▶ Available data:
»»
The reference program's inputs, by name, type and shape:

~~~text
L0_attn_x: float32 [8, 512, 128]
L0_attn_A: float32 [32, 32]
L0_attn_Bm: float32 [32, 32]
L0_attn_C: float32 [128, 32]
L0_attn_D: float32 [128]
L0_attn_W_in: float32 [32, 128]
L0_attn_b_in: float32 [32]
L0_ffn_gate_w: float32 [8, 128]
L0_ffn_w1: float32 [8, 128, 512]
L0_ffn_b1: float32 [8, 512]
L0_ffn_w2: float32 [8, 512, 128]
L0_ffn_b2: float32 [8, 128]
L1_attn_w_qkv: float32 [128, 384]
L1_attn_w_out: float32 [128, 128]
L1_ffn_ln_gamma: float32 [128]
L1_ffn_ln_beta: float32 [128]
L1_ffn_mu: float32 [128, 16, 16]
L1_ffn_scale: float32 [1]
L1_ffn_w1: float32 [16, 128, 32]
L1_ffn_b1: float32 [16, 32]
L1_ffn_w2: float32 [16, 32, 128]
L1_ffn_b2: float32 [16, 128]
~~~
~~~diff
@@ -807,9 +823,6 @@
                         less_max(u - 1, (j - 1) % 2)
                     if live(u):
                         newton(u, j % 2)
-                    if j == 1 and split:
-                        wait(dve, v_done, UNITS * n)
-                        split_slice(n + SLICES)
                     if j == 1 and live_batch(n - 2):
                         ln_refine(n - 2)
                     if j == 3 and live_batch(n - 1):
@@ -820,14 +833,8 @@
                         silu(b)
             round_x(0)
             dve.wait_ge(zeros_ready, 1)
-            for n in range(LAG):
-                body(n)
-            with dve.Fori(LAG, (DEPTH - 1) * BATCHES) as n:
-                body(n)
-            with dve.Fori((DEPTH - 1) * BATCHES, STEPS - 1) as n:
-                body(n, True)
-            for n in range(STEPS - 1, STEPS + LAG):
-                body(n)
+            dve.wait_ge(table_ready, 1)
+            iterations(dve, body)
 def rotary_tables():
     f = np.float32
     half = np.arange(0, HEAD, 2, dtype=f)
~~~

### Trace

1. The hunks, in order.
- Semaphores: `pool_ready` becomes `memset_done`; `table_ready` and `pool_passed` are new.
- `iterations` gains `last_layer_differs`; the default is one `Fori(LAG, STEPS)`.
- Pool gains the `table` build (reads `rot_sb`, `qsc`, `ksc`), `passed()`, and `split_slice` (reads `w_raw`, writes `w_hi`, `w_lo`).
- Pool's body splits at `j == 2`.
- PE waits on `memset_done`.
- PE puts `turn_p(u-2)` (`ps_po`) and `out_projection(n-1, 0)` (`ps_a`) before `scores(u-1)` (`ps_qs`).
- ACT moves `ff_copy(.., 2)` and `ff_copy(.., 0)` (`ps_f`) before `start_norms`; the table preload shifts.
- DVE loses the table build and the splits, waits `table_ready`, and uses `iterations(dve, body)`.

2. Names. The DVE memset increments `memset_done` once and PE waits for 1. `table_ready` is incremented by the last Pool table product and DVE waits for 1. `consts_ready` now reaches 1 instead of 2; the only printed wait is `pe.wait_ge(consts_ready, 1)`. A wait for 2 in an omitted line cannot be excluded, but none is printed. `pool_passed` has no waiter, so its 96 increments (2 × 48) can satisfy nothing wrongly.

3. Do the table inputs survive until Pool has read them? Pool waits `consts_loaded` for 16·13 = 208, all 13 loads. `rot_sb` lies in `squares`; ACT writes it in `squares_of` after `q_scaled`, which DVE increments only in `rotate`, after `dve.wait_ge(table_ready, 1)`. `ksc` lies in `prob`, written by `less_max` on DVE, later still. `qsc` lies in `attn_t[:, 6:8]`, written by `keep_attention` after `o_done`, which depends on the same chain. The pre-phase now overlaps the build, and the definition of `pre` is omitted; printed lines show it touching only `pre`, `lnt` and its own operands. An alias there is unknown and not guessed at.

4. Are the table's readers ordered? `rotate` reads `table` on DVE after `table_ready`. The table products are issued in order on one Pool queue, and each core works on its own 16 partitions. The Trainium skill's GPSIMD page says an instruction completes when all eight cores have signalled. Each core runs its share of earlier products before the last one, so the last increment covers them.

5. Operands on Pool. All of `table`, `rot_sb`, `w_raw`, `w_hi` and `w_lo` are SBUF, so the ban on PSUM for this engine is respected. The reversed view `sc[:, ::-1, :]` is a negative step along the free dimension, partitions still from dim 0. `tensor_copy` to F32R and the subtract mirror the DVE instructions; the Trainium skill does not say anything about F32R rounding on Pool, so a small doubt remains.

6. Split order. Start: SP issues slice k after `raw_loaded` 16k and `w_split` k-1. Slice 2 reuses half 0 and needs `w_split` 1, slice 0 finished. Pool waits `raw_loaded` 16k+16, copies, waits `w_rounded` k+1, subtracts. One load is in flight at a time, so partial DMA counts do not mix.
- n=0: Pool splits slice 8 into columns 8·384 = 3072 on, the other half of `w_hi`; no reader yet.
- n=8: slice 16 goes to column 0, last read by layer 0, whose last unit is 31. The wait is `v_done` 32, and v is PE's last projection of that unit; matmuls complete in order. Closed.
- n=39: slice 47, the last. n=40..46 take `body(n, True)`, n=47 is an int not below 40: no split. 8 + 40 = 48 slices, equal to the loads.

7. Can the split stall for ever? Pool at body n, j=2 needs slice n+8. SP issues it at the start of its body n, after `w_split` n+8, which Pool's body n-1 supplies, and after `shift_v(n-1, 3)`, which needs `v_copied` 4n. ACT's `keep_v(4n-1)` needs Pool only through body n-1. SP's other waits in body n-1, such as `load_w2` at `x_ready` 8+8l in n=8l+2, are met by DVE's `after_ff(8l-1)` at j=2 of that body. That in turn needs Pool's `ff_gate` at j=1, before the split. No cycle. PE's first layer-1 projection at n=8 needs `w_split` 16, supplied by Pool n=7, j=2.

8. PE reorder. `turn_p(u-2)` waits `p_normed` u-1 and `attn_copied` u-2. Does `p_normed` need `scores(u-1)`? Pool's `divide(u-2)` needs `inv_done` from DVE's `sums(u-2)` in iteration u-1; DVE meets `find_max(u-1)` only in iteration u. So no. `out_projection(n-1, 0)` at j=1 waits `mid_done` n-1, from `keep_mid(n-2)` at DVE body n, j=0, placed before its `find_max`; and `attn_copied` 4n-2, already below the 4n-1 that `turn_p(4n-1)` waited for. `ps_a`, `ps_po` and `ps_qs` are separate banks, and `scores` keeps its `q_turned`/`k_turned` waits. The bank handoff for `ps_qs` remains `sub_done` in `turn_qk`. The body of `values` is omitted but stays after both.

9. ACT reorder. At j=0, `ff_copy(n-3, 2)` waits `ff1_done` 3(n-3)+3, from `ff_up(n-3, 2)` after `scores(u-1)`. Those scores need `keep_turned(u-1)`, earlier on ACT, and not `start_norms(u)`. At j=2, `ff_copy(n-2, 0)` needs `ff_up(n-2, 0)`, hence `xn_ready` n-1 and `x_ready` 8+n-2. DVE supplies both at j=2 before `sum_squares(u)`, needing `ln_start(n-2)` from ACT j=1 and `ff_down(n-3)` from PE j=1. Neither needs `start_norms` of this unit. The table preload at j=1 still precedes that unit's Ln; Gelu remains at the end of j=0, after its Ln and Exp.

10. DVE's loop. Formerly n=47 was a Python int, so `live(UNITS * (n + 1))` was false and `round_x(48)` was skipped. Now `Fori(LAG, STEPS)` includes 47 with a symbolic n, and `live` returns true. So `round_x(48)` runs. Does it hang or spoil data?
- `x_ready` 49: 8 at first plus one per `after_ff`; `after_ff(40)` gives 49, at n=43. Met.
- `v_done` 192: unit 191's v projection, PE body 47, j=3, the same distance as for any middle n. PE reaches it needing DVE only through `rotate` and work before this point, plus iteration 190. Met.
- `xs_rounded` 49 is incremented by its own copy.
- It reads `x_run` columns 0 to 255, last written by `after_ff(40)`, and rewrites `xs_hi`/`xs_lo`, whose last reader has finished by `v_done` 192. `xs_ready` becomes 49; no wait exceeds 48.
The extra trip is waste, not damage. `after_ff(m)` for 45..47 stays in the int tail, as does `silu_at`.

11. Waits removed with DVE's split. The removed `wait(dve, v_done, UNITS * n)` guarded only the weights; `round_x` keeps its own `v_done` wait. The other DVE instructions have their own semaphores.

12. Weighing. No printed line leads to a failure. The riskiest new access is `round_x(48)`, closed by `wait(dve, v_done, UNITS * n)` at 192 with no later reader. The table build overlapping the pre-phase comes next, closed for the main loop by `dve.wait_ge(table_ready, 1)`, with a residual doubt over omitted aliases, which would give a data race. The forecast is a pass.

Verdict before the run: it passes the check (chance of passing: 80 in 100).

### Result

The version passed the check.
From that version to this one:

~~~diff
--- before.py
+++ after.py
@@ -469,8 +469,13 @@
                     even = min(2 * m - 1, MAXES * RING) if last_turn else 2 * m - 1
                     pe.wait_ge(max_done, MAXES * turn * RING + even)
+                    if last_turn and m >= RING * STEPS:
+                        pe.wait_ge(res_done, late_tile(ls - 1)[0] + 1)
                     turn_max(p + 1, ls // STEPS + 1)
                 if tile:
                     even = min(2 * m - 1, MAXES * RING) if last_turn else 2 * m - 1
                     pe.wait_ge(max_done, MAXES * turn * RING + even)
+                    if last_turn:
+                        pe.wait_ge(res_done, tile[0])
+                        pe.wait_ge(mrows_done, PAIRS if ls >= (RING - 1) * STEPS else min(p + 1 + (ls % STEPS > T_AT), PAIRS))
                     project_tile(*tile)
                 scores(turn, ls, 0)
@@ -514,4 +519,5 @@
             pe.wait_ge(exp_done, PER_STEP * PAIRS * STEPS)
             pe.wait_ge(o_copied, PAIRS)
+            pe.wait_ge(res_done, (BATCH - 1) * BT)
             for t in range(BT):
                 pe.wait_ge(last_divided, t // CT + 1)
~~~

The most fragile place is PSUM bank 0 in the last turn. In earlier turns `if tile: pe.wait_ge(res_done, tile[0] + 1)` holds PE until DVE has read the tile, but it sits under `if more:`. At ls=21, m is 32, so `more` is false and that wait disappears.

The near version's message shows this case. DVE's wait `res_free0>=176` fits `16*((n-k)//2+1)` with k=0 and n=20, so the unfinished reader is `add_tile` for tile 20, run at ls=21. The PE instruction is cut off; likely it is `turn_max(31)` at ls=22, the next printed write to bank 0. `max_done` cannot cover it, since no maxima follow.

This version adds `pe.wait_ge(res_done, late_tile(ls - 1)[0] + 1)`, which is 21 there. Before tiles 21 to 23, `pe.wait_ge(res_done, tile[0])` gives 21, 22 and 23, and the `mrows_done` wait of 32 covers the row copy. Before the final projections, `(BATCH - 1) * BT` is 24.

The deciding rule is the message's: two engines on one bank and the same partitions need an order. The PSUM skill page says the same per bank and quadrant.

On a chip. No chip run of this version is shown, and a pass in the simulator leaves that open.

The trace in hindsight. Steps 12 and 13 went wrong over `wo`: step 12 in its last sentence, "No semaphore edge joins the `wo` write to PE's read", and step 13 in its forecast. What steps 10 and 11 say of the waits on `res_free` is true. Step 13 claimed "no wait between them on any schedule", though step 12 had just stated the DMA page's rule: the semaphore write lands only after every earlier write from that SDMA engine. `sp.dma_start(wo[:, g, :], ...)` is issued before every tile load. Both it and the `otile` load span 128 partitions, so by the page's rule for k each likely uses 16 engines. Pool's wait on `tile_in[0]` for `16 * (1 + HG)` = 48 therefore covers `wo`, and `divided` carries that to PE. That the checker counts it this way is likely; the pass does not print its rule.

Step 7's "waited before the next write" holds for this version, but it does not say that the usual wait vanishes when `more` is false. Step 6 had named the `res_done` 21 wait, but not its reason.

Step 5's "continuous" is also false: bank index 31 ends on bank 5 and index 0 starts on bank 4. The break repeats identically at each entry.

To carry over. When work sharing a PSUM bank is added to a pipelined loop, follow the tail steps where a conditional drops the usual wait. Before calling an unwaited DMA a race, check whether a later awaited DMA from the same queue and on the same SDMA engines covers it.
««
▶ What needs to be done:
Return all lines above that mention the word "whose".

▶ Problem solution:
- n=8: slice 16 goes to column 0, last read by layer 0, whose last unit is 31. The wait is `v_done` 32, and v is PE's last projection of that unit; matmuls complete in order. Closed.
- It reads `x_run` columns 0 to 255, last written by `after_ff(40)`, and rewrites `xs_hi`/`xs_lo`, whose last reader has finished by `v_done` 192. `xs_ready` becomes 49; no wait exceeds 48.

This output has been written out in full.